About $\pi_1(\mathbb{R P}^n)$.

The proof of this is based on the idea given on page 21 here. It's about finding the fundamental groups of the sphere and the Projective Plane without using Van Kampen's theorem. It still seems like a weak form of it, though.
Let $\nu=(0,\dots,1),\xi=-\nu\in S^n$. Also let $I=[0,1]$.
Lemma 1. Let $\gamma$ be a loop in $S^n$ starting at $\xi$ such that $\gamma$ doesn't pass through $\nu$. Then $\gamma$ is nullhomotopic.
Proof. $\im\gamma\subseteq S^2-\nu\cong \bR^n$. Since $\bR^n$ is simply connected, $\gamma$ is nullhomotopic.

Lemma 2. Let $\gamma$ a loop in $S^n$ starting at $\xi$ which passes through $\nu$. Then $\gamma$ is homotopic to a loop in $S^n-\nu$.
Proof. Let $U$ be a small open ball around $\nu$ and $U'$ a bigger ball, such that $\overline{U}\subseteq U'$. Since $\gamma^{-1}(v)$ is closed in $I$ then it's compact. Now, $\gamma^{-1}(U)$ is a union of open, disjoint intervals which cover $\gamma^{-1}(\nu)$; take a finite number of them which still cover $\gamma^{-1}(\nu)$, say $\{I_k\}_{k=1}^n$ such that $\overline{I_k}=[a_k,b_k]$ for each $k$, and note that $\gamma(I_k)\subseteq \gamma(\gamma^{-1}(U))\subseteq U$. Also $\gamma(\overline{I_k})\subseteq U'$. Since $U'$ is simply connected, then, for each $k$, the curve $\gamma|_{\overline{I_k}}$ is homotopic to any curve $\gamma_k$ with the same endpoints not passing through $\xi$.
Then
$$[\gamma]=[\gamma|_{[0,a_1]}*\gamma_1*\gamma|_{[b_1,a_2]}*\cdots*\gamma_n*\gamma|_{[b_n,1]}]$$
where
$$\gamma|_{[0,a_1]}*\gamma_1*\gamma|_{[b_1,a_2]}*\cdots*\gamma_n*\gamma|_{[b_n,1]}$$
is a loop starting at $\xi$, and not passing through $\nu$.

Corollary. $S^n$ is simply connected.
Proof.
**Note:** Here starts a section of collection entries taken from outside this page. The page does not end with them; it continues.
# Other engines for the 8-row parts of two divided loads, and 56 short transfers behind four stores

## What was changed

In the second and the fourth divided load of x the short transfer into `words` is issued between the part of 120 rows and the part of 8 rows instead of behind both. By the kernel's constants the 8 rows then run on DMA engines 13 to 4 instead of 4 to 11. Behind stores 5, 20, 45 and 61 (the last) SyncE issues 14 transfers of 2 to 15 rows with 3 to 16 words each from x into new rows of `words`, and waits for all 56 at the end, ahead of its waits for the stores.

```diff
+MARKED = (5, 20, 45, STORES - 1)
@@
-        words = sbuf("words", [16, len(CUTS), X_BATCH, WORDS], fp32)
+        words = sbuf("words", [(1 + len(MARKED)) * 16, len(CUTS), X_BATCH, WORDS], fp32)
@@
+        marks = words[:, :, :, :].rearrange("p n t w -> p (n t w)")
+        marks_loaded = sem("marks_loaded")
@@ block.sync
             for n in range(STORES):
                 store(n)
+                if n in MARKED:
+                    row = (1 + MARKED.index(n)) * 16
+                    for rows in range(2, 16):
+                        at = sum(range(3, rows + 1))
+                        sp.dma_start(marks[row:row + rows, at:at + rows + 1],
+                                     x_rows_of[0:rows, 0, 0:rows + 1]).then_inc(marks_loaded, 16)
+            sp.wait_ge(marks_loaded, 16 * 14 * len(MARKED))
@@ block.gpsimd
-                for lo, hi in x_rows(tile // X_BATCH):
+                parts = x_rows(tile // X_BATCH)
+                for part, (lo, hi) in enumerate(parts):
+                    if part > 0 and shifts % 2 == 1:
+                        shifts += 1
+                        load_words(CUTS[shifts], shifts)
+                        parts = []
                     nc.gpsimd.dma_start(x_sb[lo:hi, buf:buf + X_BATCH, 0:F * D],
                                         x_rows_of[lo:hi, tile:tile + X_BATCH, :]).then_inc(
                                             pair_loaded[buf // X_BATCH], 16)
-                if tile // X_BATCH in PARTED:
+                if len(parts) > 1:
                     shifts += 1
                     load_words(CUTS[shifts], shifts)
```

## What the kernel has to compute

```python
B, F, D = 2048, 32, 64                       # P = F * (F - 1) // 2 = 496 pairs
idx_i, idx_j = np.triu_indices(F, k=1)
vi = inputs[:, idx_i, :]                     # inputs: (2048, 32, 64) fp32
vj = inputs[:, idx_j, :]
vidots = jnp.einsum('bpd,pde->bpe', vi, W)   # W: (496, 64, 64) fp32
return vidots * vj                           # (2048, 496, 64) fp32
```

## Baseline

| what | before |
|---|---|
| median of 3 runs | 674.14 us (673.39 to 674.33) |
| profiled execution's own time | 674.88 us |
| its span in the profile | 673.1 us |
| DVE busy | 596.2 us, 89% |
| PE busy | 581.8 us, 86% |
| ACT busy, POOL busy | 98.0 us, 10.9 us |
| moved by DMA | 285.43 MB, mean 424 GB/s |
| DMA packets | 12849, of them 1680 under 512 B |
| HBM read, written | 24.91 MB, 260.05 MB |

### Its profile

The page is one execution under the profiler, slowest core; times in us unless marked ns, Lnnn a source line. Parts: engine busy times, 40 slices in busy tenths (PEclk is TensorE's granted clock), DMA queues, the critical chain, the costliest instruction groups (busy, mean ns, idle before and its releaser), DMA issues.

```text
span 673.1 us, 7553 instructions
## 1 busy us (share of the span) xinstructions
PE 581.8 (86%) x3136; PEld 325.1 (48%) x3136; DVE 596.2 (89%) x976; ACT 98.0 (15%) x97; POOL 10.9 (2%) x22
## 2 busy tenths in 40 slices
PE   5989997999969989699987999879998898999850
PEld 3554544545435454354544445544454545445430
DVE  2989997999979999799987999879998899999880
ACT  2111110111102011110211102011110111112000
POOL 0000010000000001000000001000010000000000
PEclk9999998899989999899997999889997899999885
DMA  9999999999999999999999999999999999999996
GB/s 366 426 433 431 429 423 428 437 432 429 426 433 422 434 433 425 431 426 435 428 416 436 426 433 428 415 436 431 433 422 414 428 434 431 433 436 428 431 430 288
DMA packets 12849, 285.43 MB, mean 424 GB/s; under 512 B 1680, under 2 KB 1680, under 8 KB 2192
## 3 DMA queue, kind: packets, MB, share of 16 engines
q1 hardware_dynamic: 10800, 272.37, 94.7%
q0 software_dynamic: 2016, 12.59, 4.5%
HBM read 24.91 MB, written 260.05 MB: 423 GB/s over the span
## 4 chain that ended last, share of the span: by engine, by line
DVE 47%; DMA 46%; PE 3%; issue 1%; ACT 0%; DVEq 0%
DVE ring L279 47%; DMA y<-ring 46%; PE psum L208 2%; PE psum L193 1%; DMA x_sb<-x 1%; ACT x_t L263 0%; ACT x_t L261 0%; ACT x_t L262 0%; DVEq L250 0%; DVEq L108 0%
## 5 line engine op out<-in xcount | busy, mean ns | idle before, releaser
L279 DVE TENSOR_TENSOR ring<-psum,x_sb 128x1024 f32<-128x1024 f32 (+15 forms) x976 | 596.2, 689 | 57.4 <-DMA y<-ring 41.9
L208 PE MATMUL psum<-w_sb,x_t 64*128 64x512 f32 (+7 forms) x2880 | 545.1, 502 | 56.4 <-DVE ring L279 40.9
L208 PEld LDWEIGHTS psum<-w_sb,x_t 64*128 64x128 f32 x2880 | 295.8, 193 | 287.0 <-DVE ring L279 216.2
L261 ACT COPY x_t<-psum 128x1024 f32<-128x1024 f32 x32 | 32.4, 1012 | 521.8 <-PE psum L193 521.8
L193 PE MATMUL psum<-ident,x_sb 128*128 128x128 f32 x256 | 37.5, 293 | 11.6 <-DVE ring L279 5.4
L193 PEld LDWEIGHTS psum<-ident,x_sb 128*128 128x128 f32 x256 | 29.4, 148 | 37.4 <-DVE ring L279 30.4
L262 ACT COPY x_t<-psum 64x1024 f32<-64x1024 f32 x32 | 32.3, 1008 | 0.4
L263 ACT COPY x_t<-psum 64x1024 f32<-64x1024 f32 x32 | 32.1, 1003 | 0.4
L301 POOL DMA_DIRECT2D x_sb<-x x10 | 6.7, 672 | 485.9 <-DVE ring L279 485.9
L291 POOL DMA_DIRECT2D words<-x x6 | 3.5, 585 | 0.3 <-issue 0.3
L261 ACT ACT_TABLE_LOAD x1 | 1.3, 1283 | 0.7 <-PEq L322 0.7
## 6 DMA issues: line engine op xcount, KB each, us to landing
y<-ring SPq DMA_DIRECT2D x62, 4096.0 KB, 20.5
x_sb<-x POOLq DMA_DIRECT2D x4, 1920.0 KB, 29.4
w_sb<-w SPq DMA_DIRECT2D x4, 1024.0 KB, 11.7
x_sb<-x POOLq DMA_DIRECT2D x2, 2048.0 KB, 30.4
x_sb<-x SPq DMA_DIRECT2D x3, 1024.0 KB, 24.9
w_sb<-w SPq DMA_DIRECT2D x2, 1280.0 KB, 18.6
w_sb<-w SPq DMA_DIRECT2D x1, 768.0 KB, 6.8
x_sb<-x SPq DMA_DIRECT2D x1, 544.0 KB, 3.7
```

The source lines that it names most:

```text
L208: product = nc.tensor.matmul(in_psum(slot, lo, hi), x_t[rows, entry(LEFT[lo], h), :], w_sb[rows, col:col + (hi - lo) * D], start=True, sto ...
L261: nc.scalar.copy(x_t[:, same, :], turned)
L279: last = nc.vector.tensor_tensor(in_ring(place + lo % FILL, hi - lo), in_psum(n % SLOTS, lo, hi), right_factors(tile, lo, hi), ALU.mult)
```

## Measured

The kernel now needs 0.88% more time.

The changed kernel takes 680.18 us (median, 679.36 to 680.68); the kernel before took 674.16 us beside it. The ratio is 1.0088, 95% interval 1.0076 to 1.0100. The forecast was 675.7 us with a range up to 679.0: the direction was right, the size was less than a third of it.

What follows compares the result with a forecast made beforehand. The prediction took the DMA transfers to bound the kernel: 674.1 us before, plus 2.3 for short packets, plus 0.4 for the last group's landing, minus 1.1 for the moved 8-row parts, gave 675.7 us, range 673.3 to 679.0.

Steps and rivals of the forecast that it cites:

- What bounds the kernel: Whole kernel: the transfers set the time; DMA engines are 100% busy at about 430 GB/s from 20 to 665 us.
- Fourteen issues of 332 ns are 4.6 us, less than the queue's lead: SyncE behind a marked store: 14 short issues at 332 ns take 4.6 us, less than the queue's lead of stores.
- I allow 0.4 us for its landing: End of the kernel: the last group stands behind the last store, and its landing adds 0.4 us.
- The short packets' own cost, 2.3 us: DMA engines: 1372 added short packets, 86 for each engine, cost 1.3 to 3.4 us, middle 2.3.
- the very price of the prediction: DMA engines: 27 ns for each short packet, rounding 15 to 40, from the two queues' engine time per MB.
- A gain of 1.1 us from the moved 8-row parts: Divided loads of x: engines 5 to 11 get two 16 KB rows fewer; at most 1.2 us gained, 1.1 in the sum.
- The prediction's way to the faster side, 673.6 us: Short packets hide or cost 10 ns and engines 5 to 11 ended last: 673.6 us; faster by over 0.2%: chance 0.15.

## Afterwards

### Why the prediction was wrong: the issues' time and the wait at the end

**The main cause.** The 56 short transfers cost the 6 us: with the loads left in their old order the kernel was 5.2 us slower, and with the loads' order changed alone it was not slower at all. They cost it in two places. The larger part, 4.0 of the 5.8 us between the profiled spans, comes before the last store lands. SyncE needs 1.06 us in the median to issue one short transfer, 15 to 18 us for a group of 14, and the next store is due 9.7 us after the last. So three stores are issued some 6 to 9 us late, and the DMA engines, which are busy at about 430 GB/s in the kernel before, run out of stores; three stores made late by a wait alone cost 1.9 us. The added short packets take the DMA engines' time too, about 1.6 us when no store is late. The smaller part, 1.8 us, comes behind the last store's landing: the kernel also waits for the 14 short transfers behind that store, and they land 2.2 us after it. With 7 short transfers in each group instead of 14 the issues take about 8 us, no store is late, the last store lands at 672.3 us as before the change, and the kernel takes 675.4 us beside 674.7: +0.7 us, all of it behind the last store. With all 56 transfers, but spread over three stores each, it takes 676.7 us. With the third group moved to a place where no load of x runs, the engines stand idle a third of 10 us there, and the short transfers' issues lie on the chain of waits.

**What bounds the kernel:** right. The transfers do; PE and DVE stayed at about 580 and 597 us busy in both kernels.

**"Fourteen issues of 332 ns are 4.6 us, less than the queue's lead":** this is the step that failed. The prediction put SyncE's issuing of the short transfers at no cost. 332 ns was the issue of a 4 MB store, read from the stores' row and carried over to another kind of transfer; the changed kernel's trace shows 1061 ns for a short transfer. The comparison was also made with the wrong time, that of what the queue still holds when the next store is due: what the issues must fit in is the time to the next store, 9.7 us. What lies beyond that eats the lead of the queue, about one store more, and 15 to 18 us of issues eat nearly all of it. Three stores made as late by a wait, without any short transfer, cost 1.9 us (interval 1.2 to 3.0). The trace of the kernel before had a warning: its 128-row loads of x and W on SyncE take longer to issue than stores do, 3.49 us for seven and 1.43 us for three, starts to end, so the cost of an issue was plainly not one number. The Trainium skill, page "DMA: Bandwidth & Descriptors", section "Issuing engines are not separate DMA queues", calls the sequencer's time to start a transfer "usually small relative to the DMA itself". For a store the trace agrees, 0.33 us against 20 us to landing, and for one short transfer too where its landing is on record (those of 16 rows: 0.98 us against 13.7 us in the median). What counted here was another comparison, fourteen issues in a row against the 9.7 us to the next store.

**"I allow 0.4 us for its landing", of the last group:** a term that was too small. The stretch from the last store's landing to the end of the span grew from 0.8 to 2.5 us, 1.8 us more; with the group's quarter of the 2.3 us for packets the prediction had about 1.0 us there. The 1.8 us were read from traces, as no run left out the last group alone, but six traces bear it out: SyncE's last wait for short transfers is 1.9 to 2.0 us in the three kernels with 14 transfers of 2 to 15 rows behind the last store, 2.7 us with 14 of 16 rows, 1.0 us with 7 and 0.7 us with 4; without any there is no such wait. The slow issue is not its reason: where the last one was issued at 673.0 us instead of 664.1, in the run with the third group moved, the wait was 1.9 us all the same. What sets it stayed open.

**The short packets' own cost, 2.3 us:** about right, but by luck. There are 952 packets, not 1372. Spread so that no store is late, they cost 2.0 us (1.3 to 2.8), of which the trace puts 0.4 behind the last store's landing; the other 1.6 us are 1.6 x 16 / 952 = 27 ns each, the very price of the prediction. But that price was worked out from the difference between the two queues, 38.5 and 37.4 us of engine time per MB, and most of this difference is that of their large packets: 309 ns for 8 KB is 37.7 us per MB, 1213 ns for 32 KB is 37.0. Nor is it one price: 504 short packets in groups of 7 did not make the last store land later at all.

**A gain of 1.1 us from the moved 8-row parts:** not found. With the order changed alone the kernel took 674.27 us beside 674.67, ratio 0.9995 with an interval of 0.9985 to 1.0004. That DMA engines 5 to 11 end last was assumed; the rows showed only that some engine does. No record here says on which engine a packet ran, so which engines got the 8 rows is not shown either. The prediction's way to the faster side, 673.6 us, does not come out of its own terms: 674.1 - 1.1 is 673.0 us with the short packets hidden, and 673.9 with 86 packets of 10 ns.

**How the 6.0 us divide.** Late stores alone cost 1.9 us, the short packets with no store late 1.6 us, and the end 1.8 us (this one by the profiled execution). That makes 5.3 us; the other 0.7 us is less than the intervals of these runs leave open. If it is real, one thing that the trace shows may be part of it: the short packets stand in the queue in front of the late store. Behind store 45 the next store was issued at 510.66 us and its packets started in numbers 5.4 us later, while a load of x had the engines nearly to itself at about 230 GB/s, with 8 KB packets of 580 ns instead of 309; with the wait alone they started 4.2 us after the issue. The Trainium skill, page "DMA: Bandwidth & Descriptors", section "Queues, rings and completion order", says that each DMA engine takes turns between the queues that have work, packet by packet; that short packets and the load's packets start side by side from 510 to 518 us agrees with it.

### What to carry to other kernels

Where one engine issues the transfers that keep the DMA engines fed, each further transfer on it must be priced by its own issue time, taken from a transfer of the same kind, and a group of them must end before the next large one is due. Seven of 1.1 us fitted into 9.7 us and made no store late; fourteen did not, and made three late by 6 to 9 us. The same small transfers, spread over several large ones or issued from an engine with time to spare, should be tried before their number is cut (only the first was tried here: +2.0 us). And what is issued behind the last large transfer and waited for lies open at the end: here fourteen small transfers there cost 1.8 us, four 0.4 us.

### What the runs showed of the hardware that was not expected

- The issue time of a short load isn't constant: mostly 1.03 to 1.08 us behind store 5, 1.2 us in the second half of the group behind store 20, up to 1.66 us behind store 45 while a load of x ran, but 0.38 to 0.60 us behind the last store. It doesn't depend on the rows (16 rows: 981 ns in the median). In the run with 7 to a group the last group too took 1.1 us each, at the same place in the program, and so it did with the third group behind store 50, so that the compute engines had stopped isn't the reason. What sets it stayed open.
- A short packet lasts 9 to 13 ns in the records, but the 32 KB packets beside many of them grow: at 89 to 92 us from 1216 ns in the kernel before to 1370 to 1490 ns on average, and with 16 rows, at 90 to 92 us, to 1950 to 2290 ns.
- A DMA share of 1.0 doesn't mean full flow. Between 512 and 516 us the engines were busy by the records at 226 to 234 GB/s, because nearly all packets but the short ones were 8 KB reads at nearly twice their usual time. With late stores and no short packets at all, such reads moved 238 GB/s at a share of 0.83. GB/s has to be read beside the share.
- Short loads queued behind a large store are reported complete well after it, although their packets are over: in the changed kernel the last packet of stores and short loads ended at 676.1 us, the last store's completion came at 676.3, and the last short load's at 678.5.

Every loop on $S^n$ starting at $\xi$ is homotopic to a loop not passing through $\nu$, which is nullhomotopic.

Proposition. $\pi_1(\bR\bP^n,\overline{x})\cong \bZ/2\bZ$ for any $\overline{x}\in\bR\bP^n$.
Proof. Let $\overline{x}=\{x,-x\}$ with $x\in S^n$. Let $\gamma$ be a loop in $\bR\bP^n$ starting at $\overline{x}$. Then it lifts to a curve $\tilde{\gamma}$ in $S^n$ starting at $x$. If $\tilde\gamma$ is itself a loop, then $\tilde\gamma$ is nullhomotopic and then $\gamma$ is also nullhomotopic. Then, let's suppose $\tilde\gamma$ is not a loop; so that $\tilde\gamma(1)=-x$ and $\gamma$ is not nullhomotopic. Let $\delta$ be another loop at $\overline{x}$ and $\tilde\delta$ its lift at $-x$. Then $\tilde\gamma*\tilde\delta$ is a loop, and also lifts $\gamma*\delta$ at $x$. So $\tilde\gamma*\tilde\delta$, and $\gamma*\delta$ are both nullhomotopic. So every element of $\pi_1(\bR\bP^n,\overline{x})$ is an inverse of $[\gamma]$, thus $\pi_1(\bR\bP^n,\overline{x})$ has at most two elements. Since $\gamma$ is not nullhomotopic, $\pi_1(\bR\bP^n,\overline{x})$ has exactly two elements. So $\pi_1(\bR\bP^n,\overline{x})\cong \bZ/2\bZ$.

Note. We can also use an argument about the number of sheets of the covering space $S^2$: The cardinal of the fiber of $\overline{x}$ is in a $1-1$ correspondence to the cardinal of $\pi_1(\bR\bP^n,\overline{x})$. Since the former has two elements, the later too. I like the proof above more, though.